| SOURCE INFORMATION |
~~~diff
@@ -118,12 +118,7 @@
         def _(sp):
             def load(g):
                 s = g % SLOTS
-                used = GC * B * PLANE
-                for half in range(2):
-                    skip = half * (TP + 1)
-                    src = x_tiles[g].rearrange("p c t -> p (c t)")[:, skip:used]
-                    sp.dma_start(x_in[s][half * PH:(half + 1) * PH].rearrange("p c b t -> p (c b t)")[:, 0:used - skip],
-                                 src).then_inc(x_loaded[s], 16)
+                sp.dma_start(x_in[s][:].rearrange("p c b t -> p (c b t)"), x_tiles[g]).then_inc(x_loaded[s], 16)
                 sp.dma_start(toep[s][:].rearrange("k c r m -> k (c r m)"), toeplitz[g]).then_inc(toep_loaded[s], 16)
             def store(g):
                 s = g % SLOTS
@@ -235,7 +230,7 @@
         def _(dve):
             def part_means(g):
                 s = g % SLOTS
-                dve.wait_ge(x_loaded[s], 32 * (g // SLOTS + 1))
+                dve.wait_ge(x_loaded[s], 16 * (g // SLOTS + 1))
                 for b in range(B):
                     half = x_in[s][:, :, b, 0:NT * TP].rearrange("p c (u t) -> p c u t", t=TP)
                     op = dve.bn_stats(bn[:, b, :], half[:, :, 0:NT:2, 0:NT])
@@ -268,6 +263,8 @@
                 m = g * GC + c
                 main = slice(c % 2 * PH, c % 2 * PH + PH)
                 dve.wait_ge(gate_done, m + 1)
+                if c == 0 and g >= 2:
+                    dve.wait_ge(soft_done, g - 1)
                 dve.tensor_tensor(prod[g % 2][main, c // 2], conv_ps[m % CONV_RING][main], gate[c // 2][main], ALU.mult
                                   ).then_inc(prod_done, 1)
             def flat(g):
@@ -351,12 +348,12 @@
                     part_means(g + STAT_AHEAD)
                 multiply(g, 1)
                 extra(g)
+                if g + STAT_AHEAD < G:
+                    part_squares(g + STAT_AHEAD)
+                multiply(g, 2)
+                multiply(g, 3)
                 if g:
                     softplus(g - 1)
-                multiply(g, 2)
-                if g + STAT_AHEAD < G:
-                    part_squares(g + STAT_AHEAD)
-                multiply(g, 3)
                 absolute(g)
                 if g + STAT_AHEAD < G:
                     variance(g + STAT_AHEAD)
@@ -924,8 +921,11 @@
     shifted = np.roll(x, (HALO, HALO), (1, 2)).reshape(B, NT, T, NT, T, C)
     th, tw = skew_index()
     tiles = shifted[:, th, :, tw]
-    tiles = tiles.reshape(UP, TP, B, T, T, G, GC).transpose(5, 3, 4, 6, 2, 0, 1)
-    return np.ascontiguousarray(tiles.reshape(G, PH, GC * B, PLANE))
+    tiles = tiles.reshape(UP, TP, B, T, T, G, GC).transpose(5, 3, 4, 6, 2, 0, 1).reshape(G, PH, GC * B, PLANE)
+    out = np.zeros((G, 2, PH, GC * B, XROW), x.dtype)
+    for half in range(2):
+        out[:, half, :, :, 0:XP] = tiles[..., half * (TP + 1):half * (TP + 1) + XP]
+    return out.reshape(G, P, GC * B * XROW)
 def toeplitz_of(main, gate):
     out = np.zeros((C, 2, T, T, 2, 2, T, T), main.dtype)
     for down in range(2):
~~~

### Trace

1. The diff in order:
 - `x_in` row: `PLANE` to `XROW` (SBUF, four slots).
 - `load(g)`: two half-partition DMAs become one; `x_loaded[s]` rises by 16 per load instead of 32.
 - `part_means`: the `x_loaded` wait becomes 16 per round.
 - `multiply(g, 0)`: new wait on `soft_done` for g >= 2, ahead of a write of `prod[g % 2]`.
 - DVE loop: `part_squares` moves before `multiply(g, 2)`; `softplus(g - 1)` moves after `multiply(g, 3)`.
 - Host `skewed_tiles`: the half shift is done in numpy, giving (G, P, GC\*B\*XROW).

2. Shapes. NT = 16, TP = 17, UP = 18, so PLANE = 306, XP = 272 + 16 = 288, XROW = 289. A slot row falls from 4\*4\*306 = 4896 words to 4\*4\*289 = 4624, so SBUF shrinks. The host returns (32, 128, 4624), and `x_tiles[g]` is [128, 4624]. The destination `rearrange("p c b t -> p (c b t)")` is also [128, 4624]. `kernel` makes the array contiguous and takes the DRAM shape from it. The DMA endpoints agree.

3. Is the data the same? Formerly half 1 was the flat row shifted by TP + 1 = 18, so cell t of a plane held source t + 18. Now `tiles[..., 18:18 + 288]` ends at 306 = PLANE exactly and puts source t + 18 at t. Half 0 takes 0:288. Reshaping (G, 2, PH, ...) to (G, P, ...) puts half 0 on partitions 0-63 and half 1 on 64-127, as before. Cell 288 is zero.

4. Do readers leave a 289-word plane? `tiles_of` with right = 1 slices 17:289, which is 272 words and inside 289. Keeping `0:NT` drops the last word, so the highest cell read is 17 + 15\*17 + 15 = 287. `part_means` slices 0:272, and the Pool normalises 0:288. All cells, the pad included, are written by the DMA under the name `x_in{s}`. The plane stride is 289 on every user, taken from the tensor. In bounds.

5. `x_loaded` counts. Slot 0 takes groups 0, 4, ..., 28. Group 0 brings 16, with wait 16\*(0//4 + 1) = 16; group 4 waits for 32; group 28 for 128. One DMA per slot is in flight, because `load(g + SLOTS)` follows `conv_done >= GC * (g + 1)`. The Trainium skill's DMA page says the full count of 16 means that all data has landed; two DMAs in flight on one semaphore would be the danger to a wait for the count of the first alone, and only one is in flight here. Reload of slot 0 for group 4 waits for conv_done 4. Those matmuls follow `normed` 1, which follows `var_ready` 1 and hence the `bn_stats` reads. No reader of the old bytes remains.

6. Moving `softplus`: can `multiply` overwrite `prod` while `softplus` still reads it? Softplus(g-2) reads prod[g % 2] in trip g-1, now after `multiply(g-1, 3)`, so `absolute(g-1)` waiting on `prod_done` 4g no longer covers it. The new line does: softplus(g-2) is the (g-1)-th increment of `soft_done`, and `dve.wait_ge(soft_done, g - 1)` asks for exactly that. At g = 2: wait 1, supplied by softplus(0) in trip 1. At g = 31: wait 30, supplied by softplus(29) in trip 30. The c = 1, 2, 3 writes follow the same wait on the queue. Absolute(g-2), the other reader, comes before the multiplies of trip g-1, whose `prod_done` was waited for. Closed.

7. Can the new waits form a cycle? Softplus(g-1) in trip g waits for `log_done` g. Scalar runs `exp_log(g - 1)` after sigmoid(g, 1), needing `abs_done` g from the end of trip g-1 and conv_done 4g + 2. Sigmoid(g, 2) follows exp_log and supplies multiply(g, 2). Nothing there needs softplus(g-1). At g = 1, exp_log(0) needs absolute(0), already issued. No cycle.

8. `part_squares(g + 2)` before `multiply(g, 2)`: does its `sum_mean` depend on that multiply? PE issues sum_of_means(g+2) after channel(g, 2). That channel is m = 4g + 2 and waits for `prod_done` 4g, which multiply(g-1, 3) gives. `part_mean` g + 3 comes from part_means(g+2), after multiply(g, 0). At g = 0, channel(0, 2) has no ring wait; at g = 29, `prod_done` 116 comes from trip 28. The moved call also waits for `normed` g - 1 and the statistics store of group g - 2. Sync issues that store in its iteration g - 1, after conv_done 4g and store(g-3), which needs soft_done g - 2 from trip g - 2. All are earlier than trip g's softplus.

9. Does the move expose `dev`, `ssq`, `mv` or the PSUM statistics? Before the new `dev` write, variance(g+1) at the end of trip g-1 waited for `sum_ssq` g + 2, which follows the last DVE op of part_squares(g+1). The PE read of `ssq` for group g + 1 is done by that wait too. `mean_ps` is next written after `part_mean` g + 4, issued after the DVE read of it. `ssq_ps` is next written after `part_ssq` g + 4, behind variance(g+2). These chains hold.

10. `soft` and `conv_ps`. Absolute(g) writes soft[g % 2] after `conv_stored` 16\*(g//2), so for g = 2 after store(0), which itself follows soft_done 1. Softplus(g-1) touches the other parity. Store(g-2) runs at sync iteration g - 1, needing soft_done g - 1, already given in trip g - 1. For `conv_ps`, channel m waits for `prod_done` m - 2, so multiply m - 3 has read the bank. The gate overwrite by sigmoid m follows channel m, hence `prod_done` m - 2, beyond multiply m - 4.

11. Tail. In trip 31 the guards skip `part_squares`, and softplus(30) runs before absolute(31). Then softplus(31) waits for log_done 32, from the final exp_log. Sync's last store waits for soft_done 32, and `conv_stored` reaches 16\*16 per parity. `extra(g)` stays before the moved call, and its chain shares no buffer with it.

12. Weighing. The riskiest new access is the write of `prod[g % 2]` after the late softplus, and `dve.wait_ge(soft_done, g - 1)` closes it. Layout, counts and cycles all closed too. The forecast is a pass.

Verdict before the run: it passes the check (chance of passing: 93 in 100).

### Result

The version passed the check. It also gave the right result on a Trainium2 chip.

| WHAT TO PRODUCE |
Output the material above exactly, but only from the line that carries "(SBUF, four slots)." through the line that carries "16 per round.".

| OUTPUT |
 - `x_in` row: `PLANE` to `XROW` (SBUF, four slots).
 - `load(g)`: two half-partition DMAs become one; `x_loaded[s]` rises by 16 per load instead of 32.
 - `part_means`: the `x_loaded` wait becomes 16 per round.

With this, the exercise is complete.